■ **INSTRUCTIONS TO FOLLOW**
Starting at the top of the data and ending with the line that holds "probs_low(g, t)", transcribe each line exactly; include both ends.

====== SUPPLIED MATERIAL

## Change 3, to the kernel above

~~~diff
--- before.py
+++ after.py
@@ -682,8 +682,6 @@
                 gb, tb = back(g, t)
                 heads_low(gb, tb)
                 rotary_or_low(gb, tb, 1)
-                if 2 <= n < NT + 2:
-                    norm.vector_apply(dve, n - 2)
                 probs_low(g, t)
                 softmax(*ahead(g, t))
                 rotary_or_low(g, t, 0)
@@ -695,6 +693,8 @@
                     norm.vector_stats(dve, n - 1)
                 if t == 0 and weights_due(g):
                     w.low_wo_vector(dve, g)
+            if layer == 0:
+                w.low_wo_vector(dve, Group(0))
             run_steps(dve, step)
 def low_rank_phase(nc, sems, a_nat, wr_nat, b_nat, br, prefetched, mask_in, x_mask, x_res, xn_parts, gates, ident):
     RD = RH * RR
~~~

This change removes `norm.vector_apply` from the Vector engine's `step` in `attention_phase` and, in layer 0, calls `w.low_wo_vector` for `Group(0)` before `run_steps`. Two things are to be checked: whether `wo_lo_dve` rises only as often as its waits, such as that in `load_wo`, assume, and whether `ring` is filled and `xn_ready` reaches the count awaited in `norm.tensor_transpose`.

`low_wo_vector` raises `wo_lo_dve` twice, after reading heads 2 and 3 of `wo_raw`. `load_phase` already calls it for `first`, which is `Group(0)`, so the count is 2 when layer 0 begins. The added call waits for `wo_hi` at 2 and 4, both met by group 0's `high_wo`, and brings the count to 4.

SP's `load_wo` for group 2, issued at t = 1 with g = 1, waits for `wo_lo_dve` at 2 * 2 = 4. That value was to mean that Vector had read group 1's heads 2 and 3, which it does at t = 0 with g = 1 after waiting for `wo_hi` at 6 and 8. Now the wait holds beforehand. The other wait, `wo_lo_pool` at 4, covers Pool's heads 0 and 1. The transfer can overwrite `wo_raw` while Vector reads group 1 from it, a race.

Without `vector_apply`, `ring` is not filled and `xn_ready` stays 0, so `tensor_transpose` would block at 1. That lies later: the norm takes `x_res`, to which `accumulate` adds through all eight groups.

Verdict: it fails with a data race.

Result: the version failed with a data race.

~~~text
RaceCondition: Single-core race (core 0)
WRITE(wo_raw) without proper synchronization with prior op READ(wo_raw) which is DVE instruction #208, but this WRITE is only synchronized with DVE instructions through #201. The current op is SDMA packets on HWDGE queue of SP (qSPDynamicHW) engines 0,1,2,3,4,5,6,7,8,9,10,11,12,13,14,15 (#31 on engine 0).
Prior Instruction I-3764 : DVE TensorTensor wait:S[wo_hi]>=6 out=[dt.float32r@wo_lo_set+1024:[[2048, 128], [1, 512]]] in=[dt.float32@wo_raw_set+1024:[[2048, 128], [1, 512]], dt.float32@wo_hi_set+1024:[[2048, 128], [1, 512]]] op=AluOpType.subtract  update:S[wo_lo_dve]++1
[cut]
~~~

============

■ **REPLY**
## Change 3, to the kernel above

~~~diff
--- before.py
+++ after.py
@@ -682,8 +682,6 @@
                 gb, tb = back(g, t)
                 heads_low(gb, tb)
                 rotary_or_low(gb, tb, 1)
-                if 2 <= n < NT + 2:
-                    norm.vector_apply(dve, n - 2)
                 probs_low(g, t)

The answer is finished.